The third story, "Knowing," is (in part) that pilot film. McCarthy is the mom and Reynolds is the dad, who has to hike out for help when their car battery dies far enough into the wilderness that they can't use their cell phones. Davis plays Sierra, the stranger who may (or may not) be their salvation.

The three principal actors are terrific in their multiple roles; Reynolds proves to be a far better actor than he's been allowed to show in the dumb comedies he's been doing. The standout for me, though, is Melissa McCarthy, who I previously knew only from Gilmore Girls; she's especially good in the opening segment, where she displays crack comic timing and a great way with bitchy zingers.

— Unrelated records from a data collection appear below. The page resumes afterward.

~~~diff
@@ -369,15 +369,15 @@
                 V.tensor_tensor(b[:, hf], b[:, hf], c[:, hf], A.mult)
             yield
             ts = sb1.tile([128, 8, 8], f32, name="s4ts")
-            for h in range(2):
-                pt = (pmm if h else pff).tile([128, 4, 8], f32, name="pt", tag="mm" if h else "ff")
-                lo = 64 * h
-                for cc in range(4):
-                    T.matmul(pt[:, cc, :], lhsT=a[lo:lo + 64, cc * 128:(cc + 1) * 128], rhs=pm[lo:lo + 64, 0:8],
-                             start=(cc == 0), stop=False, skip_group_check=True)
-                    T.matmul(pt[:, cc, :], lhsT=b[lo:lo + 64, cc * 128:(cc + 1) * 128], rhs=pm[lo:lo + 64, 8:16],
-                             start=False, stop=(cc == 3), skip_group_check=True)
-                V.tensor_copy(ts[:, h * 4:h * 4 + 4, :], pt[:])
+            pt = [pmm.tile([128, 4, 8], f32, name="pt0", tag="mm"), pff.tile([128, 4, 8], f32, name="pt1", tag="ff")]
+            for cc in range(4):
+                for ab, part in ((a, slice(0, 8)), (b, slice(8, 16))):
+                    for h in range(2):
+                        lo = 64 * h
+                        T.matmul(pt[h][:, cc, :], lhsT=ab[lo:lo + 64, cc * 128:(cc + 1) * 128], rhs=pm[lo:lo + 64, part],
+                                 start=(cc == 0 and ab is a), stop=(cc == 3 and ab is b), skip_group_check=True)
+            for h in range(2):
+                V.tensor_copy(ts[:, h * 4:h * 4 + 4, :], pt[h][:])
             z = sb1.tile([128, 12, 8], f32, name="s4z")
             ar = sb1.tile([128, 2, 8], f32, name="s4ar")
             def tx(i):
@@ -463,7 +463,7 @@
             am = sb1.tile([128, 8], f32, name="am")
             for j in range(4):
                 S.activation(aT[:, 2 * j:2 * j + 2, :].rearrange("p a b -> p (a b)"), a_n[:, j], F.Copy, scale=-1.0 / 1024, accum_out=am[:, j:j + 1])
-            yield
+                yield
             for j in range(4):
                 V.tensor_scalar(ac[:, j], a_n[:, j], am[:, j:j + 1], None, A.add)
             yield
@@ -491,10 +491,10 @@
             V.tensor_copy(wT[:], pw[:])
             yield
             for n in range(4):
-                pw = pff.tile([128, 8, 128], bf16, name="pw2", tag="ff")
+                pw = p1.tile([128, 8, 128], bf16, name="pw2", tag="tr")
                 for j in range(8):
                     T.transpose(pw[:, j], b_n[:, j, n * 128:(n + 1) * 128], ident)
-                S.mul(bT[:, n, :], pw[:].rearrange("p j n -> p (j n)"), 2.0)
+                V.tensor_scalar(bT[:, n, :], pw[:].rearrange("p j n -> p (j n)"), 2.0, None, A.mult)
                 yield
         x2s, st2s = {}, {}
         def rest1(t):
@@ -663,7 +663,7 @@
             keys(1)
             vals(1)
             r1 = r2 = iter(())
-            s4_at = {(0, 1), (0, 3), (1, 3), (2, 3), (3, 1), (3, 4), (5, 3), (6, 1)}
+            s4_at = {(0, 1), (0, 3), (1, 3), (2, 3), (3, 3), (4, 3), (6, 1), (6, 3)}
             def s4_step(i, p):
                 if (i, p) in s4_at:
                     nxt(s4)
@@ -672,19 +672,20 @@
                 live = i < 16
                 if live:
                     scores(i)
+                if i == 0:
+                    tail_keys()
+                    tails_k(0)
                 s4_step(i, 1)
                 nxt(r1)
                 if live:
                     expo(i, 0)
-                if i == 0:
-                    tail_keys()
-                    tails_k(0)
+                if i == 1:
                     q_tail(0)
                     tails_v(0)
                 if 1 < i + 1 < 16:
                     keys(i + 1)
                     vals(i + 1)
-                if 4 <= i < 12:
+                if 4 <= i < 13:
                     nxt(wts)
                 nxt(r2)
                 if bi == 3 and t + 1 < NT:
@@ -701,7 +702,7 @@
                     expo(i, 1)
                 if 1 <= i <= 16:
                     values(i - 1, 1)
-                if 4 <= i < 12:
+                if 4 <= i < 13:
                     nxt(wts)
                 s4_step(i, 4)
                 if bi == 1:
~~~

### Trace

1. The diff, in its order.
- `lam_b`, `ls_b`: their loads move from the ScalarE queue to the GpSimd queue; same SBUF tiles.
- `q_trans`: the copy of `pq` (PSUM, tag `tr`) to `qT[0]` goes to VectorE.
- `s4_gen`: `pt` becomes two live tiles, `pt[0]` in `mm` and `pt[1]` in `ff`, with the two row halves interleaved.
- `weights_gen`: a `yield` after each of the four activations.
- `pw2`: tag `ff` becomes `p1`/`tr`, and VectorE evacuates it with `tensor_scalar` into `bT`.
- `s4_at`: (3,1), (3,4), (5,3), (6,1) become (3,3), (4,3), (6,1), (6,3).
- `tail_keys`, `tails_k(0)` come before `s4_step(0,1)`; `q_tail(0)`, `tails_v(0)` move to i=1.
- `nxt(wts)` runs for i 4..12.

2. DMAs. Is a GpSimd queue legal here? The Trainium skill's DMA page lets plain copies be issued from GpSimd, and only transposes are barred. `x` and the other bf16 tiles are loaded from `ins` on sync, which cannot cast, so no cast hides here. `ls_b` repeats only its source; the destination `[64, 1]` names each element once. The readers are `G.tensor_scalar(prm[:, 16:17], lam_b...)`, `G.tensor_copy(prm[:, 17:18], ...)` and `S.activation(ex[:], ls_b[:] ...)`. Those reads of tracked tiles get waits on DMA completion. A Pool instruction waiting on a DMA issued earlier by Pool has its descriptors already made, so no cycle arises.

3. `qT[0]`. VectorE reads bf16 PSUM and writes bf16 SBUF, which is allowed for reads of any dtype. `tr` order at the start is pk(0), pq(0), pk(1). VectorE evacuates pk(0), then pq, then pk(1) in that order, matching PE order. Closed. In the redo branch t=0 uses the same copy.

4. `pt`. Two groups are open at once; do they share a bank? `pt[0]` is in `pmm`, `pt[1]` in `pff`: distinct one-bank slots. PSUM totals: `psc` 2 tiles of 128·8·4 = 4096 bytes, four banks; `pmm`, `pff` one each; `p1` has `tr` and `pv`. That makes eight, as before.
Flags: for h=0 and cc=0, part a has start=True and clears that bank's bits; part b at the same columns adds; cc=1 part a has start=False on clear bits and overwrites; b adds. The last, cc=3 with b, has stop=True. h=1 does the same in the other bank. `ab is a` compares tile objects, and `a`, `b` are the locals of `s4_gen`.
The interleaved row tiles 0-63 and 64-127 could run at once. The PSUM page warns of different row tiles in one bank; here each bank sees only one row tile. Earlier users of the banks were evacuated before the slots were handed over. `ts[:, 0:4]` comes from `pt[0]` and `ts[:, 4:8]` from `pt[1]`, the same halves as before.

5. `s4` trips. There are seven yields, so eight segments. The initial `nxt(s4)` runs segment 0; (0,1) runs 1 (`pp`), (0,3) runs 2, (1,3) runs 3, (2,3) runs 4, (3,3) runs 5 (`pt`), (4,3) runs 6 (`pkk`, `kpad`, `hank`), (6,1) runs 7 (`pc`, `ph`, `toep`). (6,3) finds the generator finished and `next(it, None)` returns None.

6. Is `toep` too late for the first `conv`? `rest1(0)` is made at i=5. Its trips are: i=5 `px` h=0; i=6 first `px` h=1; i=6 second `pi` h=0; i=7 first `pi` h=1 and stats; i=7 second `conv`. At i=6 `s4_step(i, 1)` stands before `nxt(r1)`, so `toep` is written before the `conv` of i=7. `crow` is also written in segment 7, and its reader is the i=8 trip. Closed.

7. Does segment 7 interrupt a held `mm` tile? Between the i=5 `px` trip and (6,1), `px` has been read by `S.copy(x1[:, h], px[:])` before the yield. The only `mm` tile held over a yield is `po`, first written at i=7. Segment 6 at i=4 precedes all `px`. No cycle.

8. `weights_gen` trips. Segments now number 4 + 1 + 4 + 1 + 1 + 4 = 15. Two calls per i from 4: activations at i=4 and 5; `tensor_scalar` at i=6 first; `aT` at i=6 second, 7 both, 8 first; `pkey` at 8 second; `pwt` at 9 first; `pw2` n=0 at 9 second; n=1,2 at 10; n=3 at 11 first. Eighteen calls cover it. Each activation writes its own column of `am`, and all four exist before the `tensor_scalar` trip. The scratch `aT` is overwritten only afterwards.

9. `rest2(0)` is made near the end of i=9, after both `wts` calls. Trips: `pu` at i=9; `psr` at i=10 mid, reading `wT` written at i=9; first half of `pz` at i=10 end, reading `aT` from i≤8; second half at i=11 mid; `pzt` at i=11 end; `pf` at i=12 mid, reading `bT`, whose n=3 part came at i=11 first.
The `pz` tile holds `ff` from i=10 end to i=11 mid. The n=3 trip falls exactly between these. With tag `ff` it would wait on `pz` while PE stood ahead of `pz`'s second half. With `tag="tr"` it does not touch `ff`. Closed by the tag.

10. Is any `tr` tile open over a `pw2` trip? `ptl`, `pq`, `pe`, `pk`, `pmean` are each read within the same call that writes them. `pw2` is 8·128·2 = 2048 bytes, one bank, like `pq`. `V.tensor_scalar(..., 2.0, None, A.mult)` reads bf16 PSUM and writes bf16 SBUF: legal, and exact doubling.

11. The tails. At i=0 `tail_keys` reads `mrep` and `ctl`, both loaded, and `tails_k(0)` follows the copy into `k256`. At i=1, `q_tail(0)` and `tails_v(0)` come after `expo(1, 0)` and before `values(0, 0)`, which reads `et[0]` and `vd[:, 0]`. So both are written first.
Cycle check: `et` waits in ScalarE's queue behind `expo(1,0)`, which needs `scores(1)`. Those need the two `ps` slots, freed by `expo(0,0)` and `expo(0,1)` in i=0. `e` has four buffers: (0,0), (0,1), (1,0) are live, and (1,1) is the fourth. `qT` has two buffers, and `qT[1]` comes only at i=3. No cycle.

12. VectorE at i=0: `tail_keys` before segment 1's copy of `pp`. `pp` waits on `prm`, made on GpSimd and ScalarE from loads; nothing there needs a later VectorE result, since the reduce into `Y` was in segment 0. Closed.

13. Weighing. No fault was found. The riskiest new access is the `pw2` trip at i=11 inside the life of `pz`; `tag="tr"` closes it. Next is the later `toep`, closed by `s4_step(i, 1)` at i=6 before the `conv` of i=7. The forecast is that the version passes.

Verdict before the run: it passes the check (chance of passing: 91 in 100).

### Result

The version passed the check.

The wrapup delves into philosophy and spirituality in a slightly cheesy fashion, but at least it makes sense and you don't leave scratching your head or feeling like the victim of an intellectual mugging, and the three stories that lead up to that ending are all sharply written and highly entertaining. The Nines is only getting a one-week art-house run here in Los Angeles, so if you're in a smaller town, you may have to wait for DVD or cable, but definitely keep an eye open for this one.